The name Orford is probably derived from the Old English ōraford meaning 'ford by the shore'.

Like many Suffolk coastal villages it was of some importance as a port and fishing village in the Middle Ages. It has a mediaeval castle, built to dominate the River Ore and St Bartholomew's Church is Grade I listed. The castle was built as a royal castle built by Henry II in the period 1165-1173 as an assertion of monarchical power in the region.
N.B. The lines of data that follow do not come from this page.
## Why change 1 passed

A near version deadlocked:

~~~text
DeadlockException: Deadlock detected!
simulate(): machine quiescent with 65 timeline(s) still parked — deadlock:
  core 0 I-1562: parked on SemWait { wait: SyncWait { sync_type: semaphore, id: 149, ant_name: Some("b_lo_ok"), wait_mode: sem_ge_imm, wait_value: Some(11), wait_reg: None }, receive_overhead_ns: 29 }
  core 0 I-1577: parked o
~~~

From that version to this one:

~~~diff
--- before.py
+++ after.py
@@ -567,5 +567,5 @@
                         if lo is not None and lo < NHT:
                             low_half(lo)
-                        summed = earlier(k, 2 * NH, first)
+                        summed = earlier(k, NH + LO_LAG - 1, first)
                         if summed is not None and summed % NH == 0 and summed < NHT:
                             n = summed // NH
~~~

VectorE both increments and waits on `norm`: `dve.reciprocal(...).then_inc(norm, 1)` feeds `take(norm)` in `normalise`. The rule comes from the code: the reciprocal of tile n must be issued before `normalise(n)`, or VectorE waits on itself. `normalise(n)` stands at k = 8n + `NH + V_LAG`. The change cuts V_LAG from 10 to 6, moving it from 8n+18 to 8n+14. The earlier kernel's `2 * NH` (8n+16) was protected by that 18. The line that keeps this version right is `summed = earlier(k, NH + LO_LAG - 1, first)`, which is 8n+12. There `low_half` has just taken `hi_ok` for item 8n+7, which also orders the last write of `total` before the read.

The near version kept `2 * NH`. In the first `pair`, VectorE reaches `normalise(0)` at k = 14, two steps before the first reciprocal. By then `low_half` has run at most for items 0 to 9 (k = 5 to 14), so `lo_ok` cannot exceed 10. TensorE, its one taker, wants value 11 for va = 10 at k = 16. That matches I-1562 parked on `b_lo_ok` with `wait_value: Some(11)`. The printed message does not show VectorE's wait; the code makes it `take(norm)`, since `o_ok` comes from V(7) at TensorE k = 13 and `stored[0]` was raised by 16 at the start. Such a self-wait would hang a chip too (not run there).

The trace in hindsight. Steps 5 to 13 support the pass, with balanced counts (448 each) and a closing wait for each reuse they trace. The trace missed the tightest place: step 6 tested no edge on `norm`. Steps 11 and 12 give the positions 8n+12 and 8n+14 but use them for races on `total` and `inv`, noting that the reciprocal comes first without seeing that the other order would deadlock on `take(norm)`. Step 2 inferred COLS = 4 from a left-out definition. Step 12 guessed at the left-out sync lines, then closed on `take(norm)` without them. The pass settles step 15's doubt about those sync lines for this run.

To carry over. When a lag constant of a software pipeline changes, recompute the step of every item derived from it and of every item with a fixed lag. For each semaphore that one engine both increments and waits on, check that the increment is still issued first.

Although the castle became less important after the king's death in 1189, the importance of Orford as a port grew. By 1200 its level of trade exceeded that of nearby Ipswich. Henry III granted Orford its first charter and the town returned a member of parliament in 1298, although it did not function as a constituency throughout the 14th century. Orford Town Hall was completed in 1902.

==Local amenities==
The population of Orford greatly increases during the summer months, partly due to its flourishing sailing club. In common with other Suffolk coastal towns and villages, a substantial number of properties in Orford are holiday or second homes.
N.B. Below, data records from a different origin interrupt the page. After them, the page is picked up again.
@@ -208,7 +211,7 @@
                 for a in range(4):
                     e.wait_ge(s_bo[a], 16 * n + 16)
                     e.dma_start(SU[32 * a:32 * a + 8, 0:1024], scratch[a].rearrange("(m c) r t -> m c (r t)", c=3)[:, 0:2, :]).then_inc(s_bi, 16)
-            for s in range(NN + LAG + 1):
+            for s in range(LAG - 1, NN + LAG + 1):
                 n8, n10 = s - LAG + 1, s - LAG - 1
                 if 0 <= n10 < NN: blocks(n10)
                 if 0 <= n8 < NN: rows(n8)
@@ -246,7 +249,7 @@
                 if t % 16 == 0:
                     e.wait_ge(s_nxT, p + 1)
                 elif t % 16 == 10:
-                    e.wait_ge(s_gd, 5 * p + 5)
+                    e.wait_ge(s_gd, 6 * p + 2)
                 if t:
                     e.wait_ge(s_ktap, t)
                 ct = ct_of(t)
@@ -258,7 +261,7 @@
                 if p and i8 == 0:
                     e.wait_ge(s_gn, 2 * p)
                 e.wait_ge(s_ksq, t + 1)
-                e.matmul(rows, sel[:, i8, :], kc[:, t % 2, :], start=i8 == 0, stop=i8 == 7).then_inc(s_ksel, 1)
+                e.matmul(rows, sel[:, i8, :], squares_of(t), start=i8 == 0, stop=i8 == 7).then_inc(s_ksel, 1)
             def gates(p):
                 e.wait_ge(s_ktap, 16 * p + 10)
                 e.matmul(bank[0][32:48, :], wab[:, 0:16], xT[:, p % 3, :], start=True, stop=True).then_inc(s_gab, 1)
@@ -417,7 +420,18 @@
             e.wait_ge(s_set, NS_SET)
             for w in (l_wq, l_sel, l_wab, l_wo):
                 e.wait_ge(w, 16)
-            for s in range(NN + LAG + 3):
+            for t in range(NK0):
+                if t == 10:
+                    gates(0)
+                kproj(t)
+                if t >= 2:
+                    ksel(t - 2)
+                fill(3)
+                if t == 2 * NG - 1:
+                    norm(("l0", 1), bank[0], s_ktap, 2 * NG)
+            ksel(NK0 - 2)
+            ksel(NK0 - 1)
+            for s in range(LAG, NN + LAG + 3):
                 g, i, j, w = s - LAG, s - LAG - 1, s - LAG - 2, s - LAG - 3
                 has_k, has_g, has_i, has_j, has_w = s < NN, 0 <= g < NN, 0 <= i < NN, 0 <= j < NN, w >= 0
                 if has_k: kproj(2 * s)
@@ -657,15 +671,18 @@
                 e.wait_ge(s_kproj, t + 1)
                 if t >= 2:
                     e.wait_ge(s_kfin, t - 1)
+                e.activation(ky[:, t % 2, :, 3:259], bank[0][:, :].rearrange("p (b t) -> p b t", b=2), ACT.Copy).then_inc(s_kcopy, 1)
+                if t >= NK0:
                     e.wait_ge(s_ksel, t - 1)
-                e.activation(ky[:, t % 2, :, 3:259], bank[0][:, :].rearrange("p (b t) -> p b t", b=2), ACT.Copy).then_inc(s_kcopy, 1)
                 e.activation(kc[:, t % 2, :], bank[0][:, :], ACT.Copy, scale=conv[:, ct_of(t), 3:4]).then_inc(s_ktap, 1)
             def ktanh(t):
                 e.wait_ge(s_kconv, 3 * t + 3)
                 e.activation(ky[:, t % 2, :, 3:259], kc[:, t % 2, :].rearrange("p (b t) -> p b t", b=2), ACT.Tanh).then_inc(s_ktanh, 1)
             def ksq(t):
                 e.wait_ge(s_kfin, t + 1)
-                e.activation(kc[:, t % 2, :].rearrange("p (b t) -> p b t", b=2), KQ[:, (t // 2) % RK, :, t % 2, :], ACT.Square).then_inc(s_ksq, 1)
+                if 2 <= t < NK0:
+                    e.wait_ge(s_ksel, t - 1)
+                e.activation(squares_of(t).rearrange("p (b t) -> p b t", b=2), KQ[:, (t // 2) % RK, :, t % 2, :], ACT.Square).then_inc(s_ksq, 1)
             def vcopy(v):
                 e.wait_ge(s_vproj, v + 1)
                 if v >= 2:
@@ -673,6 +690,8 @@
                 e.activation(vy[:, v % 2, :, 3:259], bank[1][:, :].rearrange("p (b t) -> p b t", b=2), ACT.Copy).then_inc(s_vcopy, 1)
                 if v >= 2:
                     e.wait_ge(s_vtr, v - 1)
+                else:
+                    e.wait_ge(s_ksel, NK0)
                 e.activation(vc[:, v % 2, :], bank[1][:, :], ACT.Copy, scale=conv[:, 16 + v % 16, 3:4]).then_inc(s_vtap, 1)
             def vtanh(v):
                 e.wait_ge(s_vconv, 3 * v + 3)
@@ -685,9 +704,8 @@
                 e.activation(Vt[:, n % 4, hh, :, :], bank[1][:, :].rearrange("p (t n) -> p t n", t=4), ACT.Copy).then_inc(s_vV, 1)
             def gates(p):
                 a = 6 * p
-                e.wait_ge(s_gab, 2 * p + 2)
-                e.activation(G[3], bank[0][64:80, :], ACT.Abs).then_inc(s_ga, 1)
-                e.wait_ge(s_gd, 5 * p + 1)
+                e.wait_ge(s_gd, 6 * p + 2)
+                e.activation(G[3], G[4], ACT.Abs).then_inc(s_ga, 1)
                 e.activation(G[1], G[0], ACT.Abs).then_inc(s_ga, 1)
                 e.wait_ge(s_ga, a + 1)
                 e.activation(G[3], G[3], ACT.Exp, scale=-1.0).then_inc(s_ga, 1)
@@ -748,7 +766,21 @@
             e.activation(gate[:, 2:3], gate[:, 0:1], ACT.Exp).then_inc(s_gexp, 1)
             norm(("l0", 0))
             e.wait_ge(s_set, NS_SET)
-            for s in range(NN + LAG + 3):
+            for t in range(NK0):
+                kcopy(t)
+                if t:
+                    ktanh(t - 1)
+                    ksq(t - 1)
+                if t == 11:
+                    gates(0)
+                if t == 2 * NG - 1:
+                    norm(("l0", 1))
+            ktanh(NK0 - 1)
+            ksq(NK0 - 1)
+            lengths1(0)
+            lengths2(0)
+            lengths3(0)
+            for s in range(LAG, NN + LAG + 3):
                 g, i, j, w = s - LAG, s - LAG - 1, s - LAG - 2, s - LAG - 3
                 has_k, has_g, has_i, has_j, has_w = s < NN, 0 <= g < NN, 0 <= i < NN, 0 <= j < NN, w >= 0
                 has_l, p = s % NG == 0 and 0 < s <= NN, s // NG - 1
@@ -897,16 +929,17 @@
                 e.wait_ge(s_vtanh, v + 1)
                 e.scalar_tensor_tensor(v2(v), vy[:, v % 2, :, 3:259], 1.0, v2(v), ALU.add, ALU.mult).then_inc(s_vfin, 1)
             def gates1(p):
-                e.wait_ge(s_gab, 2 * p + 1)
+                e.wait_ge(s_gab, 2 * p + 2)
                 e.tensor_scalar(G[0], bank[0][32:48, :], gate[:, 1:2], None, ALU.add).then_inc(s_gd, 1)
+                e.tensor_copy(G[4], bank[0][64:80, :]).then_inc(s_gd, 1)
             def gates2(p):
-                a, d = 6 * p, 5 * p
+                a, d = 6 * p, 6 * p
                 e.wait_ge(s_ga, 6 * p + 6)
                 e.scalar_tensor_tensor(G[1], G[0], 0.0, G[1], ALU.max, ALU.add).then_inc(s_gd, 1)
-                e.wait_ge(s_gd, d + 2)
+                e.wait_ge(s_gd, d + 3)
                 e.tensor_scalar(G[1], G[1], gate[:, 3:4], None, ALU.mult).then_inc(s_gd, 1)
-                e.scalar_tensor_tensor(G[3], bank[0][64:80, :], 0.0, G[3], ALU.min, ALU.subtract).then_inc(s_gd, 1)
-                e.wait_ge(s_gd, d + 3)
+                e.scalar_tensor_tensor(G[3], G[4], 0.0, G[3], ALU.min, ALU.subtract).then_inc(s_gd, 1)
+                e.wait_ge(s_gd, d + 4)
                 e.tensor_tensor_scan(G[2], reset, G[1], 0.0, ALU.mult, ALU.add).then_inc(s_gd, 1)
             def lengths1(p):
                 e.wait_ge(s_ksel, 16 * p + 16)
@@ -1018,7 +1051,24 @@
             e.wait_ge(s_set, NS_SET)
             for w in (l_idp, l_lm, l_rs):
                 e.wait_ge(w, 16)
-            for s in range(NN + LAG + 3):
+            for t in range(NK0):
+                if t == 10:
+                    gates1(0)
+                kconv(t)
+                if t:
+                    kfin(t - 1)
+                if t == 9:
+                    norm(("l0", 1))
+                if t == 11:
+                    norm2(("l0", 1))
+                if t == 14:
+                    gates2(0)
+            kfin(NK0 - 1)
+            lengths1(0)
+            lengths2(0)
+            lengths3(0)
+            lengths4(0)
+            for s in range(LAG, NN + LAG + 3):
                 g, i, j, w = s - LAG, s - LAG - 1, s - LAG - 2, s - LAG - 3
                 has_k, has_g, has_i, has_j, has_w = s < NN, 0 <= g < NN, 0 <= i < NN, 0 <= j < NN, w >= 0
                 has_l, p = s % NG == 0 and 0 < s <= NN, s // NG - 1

As well as the Castle, Orford's attractions include river cruises, three pubs, a renowned traditional bakery, a smokehouse and a restaurant; the Butley-Orford Oysterage.

Orford was rated as among the "20 most beautiful villages in the UK and Ireland" by Condé Nast Traveler in 2020 and its castle as "worthy of a storybook".

==Governance==
Historically Orford was an ancient borough institutionalised as Orford Corporation. It returned two members of parliament for the Orford constituency from 1523 to 1832. Considered a rotten borough, this status was revoked by the Municipal Corporations Act 1883.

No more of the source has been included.